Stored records
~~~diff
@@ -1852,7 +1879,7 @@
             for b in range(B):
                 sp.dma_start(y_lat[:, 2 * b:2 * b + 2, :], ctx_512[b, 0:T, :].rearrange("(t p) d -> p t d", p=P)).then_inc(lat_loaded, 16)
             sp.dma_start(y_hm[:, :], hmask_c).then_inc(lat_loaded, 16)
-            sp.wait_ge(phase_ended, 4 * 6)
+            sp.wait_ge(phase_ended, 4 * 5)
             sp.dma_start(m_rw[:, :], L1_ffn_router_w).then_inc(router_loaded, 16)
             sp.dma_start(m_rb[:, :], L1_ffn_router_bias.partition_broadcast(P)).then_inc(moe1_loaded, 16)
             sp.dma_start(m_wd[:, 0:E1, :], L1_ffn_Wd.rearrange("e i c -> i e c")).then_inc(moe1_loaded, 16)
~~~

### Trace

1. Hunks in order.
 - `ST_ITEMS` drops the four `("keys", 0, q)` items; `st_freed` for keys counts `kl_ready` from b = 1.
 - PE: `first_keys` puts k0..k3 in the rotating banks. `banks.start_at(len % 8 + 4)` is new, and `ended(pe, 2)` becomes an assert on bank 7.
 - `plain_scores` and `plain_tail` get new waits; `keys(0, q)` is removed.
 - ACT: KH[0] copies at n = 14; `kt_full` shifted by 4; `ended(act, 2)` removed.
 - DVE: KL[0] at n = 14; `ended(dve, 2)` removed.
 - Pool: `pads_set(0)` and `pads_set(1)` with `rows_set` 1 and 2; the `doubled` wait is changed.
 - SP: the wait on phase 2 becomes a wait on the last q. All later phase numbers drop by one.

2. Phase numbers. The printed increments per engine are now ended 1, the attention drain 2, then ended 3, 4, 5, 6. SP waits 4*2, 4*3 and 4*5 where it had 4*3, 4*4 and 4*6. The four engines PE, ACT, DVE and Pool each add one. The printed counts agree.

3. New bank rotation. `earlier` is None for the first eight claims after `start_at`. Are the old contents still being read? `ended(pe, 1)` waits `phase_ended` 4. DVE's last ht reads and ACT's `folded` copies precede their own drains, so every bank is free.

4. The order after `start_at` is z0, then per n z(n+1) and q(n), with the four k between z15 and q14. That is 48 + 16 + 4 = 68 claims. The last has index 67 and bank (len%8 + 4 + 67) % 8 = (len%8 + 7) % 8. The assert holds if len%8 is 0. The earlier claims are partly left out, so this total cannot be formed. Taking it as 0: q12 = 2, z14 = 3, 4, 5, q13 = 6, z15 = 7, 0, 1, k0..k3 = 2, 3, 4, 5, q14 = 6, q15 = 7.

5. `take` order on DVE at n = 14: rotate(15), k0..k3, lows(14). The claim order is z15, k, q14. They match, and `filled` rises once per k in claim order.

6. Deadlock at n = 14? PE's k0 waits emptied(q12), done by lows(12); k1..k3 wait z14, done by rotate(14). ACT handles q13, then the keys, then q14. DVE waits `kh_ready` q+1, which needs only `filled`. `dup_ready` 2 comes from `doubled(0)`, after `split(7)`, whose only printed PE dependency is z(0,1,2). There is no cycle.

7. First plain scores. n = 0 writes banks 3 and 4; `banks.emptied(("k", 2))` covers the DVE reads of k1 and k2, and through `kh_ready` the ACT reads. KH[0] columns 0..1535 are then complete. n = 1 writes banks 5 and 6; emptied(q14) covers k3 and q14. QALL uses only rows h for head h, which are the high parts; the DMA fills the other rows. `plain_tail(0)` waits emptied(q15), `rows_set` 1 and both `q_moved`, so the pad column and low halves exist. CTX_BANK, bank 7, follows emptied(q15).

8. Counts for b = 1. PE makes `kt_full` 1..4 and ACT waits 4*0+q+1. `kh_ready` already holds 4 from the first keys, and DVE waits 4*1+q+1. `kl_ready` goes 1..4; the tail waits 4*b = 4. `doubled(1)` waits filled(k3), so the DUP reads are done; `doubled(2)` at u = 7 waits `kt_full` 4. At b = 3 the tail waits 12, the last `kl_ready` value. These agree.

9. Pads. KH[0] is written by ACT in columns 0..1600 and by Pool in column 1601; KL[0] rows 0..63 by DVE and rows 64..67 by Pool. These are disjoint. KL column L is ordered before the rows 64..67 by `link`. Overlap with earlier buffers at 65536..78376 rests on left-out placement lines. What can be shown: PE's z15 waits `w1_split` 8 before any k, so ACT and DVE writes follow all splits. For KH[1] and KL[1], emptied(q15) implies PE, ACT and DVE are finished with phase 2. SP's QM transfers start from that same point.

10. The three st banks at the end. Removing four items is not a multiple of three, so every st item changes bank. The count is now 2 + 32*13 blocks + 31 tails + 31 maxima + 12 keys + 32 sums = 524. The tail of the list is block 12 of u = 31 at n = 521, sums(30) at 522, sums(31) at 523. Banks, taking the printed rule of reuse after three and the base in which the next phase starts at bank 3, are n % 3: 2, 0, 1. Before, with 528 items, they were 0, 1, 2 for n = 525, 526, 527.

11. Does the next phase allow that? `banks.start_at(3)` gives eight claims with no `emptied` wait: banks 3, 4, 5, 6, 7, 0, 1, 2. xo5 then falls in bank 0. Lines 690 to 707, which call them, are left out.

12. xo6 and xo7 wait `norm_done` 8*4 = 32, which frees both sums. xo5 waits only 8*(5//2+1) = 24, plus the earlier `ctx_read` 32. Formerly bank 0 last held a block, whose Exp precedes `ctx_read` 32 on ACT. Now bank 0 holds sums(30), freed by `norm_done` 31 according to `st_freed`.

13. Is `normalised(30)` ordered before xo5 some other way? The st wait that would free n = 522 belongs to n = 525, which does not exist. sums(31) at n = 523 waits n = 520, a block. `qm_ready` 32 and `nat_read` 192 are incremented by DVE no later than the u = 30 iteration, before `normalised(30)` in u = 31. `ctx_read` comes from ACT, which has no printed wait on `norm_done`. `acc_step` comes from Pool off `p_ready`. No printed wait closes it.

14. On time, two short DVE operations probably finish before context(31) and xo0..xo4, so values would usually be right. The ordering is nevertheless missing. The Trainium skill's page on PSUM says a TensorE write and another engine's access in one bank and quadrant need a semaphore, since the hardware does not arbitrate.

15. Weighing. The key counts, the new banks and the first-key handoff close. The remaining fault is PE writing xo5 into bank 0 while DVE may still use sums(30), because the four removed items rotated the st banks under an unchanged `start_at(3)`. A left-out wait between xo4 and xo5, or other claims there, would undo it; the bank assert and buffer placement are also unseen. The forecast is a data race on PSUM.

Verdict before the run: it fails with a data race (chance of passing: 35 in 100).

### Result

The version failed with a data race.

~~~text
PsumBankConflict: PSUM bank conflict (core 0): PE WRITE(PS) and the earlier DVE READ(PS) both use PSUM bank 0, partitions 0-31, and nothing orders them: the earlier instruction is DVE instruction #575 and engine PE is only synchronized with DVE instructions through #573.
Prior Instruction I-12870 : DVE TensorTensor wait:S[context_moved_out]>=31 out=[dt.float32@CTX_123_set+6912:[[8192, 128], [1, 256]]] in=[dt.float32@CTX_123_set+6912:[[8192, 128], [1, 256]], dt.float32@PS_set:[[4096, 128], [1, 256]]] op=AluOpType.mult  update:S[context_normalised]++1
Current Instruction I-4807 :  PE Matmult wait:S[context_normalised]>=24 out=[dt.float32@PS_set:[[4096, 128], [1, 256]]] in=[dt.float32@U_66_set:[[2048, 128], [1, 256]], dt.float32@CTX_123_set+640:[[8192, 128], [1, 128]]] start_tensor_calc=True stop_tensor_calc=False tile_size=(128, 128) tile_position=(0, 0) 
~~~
==
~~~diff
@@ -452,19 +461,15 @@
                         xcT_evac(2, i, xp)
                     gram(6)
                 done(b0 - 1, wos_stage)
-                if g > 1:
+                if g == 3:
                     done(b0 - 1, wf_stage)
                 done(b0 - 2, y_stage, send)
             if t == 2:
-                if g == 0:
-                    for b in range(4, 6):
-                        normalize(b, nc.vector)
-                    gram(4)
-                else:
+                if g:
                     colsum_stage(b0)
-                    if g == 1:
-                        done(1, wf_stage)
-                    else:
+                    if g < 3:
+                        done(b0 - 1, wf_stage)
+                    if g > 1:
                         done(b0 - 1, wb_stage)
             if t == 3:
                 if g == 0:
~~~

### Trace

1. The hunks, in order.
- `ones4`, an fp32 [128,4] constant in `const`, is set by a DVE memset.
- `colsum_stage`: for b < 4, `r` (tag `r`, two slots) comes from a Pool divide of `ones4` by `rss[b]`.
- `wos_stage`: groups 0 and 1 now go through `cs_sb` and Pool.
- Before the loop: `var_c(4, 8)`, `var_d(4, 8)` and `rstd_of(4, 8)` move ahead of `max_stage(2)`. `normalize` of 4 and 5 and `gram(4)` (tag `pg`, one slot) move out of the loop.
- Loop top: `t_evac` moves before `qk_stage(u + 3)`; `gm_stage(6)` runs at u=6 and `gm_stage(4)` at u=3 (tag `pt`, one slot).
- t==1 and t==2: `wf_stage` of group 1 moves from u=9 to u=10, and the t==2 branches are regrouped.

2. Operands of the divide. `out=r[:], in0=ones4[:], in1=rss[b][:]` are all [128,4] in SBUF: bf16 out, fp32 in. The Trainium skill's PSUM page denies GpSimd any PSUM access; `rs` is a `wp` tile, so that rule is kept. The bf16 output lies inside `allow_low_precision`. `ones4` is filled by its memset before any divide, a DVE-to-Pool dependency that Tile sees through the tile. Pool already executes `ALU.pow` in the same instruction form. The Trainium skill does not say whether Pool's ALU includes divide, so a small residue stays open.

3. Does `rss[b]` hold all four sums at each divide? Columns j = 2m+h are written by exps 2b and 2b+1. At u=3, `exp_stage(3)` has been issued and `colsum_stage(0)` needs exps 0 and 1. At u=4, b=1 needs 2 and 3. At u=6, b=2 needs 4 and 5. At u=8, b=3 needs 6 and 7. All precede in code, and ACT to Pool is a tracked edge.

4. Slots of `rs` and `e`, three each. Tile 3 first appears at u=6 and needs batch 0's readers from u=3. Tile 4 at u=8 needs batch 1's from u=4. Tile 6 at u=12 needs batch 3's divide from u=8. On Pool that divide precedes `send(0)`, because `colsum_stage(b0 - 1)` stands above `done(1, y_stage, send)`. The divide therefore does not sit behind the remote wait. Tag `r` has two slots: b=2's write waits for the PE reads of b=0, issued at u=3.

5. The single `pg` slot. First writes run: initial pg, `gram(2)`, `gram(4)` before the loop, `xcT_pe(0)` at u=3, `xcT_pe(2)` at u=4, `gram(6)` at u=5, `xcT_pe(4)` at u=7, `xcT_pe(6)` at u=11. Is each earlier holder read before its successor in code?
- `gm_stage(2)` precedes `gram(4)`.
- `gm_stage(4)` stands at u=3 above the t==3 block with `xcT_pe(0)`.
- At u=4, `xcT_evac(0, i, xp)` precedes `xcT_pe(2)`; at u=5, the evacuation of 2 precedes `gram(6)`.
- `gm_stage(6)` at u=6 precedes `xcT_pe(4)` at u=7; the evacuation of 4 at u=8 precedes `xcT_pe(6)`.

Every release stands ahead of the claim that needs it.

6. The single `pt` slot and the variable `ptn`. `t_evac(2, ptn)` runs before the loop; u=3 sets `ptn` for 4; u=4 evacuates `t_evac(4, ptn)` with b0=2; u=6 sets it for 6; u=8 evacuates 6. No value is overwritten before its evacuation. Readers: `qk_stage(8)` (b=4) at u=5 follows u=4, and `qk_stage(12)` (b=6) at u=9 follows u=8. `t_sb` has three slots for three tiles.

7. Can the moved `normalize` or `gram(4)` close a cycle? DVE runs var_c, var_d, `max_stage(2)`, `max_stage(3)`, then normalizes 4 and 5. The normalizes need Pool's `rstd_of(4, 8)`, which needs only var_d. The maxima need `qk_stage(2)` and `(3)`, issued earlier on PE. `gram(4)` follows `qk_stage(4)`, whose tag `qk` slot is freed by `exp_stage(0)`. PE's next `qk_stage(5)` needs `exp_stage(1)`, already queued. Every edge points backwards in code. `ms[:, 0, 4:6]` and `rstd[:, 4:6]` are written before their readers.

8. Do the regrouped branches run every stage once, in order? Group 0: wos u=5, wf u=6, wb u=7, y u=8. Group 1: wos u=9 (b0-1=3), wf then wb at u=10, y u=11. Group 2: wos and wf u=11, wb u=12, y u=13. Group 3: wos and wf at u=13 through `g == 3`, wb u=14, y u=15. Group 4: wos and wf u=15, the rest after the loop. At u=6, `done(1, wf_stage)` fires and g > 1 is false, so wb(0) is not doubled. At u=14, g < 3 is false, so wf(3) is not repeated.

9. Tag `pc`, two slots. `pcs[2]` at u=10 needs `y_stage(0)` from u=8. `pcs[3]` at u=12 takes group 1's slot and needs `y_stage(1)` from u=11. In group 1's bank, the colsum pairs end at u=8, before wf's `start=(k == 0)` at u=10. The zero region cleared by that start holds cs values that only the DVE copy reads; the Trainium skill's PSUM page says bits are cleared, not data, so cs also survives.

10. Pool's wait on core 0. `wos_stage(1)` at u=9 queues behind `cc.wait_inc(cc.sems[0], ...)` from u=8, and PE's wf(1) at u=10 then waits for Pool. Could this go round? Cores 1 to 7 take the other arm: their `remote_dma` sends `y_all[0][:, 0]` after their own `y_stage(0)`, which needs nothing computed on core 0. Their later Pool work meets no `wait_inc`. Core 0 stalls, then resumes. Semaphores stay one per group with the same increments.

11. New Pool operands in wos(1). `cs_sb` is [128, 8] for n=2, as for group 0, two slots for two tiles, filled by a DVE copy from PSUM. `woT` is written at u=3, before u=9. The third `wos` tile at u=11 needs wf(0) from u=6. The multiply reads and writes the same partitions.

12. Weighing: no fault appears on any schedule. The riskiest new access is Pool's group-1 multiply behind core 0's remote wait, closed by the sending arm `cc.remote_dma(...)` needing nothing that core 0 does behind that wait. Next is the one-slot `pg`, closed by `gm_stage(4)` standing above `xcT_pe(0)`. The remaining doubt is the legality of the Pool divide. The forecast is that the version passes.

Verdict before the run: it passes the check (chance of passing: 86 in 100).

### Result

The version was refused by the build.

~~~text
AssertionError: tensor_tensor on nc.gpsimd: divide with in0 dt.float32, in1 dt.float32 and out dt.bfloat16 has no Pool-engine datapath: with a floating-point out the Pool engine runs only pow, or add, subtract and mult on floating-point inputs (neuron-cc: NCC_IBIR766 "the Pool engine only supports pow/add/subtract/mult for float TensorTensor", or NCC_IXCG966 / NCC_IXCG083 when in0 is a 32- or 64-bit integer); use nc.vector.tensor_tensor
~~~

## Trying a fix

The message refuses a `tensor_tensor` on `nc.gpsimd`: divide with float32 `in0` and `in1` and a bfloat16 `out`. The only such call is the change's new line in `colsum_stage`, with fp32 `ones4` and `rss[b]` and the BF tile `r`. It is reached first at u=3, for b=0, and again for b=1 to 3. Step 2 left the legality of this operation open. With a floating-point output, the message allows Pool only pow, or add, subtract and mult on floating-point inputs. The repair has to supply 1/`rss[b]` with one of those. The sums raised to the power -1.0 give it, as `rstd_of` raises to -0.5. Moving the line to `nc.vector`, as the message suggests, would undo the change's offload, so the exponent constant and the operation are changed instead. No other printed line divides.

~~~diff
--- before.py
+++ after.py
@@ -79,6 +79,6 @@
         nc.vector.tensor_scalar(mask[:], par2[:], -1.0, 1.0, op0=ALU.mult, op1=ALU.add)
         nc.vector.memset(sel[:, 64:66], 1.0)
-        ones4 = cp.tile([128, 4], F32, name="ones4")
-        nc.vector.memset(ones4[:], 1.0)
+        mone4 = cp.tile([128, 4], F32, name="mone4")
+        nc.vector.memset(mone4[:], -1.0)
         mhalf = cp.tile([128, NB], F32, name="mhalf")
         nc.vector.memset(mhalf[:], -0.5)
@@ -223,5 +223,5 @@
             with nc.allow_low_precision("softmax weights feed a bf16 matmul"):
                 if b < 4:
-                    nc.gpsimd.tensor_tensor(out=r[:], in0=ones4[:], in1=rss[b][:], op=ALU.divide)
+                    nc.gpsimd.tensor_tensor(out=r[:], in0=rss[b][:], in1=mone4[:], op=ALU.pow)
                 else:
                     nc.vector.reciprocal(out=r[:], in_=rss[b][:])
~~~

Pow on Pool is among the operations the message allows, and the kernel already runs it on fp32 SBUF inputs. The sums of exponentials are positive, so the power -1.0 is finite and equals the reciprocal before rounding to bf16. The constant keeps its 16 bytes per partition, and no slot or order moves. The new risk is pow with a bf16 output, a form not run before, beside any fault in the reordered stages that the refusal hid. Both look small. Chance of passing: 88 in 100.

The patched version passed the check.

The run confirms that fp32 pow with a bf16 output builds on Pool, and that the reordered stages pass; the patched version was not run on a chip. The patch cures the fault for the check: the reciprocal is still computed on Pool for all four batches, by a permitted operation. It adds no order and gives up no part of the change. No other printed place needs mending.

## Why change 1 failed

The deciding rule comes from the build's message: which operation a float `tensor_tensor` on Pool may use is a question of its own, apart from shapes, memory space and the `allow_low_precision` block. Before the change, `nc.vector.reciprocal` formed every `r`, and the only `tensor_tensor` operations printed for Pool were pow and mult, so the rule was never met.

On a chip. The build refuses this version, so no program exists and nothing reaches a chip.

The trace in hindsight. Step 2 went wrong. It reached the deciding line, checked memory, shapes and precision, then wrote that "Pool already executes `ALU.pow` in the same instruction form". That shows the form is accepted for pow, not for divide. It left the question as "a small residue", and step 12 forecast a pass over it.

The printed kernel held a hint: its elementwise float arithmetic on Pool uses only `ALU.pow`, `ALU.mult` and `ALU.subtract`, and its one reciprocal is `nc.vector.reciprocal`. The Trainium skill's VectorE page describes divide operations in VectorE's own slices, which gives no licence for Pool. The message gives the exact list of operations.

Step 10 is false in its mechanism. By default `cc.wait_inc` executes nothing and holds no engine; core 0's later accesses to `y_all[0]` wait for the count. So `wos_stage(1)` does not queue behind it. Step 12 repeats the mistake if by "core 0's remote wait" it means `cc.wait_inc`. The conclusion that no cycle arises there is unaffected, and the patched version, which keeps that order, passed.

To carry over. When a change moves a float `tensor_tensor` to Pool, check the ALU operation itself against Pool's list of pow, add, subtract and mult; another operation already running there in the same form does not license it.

YOUR GOAL: All lines in the records above that contain "passes" are to be reported.

RESULT:
12. Weighing: no fault appears on any schedule. The riskiest new access is Pool's group-1 multiply behind core 0's remote wait, closed by the sending arm `cc.remote_dma(...)` needing nothing that core 0 does behind that wait. Next is the one-slot `pg`, closed by `gm_stage(4)` standing above `xcT_pe(0)`. The remaining doubt is the legality of the Pool divide. The forecast is that the version passes.
Verdict before the run: it passes the check (chance of passing: 86 in 100).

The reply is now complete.